AUTHOR=Juhl Otto J. , Merife Anna-Blessing , Zhang Yue , Lemmon Christopher A. , Donahue Henry J. TITLE=Hydroxyapatite Particle Density Regulates Osteoblastic Differentiation Through β-Catenin Translocation JOURNAL=Frontiers in Bioengineering and Biotechnology VOLUME=8 YEAR=2021 URL=https://www.frontiersin.org/journals/bioengineering-and-biotechnology/articles/10.3389/fbioe.2020.591084 DOI=10.3389/fbioe.2020.591084 ISSN=2296-4185 ABSTRACT=

Substrate surface characteristics such as roughness, wettability and particle density are well-known contributors of a substrate's overall osteogenic potential. These characteristics are known to regulate cell mechanics as well as induce changes in cell stiffness, cell adhesions, and cytoskeletal structure. Pro-osteogenic particles, such as hydroxyapatite, are often incorporated into a substrate to enhance the substrates osteogenic potential. However, it is unknown which substrate characteristic is the key regulator of osteogenesis. This is partly due to the lack of understanding of how these substrate surface characteristics are transduced by cells. In this study substrates composed of polycaprolactone (PCL) and carbonated hydroxyapatite particles (HAp) were synthesized. HAp concentration was varied, and a range of surface characteristics created. The effect of each substrate characteristic on osteoblastic differentiation was then examined.
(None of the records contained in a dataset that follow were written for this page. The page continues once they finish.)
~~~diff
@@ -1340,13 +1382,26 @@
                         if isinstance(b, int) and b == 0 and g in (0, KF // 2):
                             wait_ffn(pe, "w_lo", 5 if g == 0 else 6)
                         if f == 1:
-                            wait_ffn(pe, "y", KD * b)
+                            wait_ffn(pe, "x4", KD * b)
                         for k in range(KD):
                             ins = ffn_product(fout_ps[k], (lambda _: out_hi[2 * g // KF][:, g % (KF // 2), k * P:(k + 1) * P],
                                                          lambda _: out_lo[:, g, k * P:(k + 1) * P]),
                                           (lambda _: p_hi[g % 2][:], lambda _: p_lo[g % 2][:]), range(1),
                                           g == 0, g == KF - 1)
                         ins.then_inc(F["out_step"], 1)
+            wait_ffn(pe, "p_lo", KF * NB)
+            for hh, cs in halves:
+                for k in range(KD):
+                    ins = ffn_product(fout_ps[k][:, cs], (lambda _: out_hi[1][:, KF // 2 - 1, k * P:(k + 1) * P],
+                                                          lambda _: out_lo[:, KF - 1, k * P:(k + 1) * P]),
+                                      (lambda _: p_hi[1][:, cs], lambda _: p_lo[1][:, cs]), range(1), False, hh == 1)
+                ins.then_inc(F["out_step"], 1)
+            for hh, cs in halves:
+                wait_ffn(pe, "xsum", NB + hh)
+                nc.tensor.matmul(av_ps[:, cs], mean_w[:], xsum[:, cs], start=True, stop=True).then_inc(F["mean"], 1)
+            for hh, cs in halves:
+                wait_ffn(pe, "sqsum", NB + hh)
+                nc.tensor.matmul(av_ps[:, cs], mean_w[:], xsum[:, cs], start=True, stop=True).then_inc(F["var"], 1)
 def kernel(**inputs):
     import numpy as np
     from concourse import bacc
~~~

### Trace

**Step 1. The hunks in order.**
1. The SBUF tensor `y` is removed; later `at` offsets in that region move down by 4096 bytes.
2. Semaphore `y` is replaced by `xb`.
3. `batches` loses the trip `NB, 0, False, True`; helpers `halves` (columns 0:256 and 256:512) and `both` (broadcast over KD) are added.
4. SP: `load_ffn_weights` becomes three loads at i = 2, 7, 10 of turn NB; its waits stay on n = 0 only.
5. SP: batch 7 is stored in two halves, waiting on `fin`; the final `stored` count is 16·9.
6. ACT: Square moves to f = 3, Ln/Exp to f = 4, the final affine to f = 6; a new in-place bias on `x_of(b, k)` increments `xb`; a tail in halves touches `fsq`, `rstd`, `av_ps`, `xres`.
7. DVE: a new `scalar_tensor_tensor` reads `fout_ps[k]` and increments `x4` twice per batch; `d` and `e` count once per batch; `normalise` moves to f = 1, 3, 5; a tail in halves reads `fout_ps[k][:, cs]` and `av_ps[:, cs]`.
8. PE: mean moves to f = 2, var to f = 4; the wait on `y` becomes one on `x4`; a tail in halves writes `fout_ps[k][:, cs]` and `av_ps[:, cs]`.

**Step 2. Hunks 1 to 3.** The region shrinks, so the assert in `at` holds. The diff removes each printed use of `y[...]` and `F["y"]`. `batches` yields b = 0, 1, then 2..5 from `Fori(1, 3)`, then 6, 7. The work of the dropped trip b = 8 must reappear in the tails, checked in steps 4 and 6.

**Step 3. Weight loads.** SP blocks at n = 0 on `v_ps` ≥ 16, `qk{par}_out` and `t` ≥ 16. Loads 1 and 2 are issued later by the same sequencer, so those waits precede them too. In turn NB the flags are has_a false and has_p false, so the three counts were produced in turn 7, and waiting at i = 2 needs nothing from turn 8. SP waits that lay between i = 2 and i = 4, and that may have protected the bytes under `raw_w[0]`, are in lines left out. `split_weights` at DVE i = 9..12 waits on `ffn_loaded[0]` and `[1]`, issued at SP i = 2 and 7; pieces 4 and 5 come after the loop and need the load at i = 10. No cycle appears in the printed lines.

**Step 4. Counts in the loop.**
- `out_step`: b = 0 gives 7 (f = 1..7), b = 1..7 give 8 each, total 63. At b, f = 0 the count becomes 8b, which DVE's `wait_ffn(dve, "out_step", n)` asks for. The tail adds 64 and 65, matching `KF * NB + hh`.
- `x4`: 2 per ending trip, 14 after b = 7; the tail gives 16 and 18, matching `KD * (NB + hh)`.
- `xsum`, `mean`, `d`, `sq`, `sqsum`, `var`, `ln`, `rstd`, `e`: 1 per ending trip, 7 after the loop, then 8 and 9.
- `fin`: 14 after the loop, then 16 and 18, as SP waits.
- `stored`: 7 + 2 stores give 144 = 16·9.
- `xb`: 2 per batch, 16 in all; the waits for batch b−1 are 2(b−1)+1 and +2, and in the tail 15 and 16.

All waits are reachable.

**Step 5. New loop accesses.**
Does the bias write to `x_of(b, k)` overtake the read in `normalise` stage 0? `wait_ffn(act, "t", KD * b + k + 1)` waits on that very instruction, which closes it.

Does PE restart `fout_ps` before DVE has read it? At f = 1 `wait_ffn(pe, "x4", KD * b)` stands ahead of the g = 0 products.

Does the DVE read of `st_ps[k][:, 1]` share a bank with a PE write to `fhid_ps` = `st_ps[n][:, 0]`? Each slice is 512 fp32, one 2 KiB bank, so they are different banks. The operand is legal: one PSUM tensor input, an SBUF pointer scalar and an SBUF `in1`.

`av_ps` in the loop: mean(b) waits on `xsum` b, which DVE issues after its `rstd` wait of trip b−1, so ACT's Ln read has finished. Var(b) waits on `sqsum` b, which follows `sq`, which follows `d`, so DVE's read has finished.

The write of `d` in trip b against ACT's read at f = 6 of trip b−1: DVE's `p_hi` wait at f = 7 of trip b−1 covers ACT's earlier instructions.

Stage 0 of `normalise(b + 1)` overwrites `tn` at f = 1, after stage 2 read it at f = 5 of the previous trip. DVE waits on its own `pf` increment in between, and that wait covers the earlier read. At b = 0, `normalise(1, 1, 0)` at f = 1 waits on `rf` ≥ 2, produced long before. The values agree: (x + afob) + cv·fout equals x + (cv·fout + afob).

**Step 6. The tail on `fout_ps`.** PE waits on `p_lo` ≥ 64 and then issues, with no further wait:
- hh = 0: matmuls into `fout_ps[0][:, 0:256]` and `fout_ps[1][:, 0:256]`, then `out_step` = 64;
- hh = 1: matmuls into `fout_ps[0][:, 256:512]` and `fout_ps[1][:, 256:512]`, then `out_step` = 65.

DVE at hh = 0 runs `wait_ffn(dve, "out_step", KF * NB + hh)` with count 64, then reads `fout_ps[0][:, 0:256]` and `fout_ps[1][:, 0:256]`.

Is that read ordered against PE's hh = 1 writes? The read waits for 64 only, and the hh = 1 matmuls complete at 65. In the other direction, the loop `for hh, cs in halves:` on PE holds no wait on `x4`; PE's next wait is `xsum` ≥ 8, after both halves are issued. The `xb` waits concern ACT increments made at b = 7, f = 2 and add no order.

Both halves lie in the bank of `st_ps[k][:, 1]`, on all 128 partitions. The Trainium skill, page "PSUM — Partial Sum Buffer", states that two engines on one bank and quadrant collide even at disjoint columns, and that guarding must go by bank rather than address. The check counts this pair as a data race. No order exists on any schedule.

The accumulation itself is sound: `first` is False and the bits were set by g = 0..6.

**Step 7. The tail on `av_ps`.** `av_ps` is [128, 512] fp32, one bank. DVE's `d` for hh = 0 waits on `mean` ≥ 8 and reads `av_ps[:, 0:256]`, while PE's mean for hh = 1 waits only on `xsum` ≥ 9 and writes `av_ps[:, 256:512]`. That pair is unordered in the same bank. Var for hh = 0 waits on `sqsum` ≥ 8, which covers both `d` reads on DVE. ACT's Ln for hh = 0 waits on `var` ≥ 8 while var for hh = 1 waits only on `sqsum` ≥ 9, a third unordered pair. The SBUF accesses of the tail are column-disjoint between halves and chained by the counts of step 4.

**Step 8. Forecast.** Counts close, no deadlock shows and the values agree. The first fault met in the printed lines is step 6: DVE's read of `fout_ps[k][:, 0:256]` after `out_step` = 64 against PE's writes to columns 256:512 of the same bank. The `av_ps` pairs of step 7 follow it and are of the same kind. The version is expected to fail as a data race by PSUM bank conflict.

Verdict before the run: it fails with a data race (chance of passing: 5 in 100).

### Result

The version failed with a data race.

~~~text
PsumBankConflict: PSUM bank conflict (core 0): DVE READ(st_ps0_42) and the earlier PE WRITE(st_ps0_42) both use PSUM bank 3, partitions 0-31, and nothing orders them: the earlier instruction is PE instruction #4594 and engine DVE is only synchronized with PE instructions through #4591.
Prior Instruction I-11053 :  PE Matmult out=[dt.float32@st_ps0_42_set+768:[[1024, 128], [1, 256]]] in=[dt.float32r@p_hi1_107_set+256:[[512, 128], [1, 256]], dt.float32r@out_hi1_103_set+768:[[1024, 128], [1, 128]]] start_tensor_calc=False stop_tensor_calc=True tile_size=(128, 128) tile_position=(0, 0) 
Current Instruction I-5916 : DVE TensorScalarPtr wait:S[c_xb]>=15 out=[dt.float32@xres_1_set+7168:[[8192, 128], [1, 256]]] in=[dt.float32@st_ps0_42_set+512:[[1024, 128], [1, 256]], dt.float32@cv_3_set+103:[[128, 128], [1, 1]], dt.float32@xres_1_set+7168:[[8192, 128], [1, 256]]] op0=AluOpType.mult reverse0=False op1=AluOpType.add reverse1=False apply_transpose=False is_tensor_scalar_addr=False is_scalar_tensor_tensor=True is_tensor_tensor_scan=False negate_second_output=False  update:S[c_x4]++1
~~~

We found that, of the characteristics examined, only HAp density, and indeed a specific density (85 particles/cm2), significantly increased osteoblastic differentiation. Further, an increase in focal adhesion maturation and turnover was observed in cells cultured on this substrate. Moreover, β-catenin translocation from the membrane bound cell fraction to the nucleus was more rapid in cells on the 85 particle/cm2 substrate compared to cells on tissue culture polystyrene. Together, these data suggest that particle density is one pivotal factor in determining a substrates overall osteogenic potential. Additionally, the observed increase in osteoblastic differentiation is a at least partly the result of β-catenin translocation and transcriptional activity suggesting a β-catenin mediated mechanism by which substrate surface characteristics are transduced.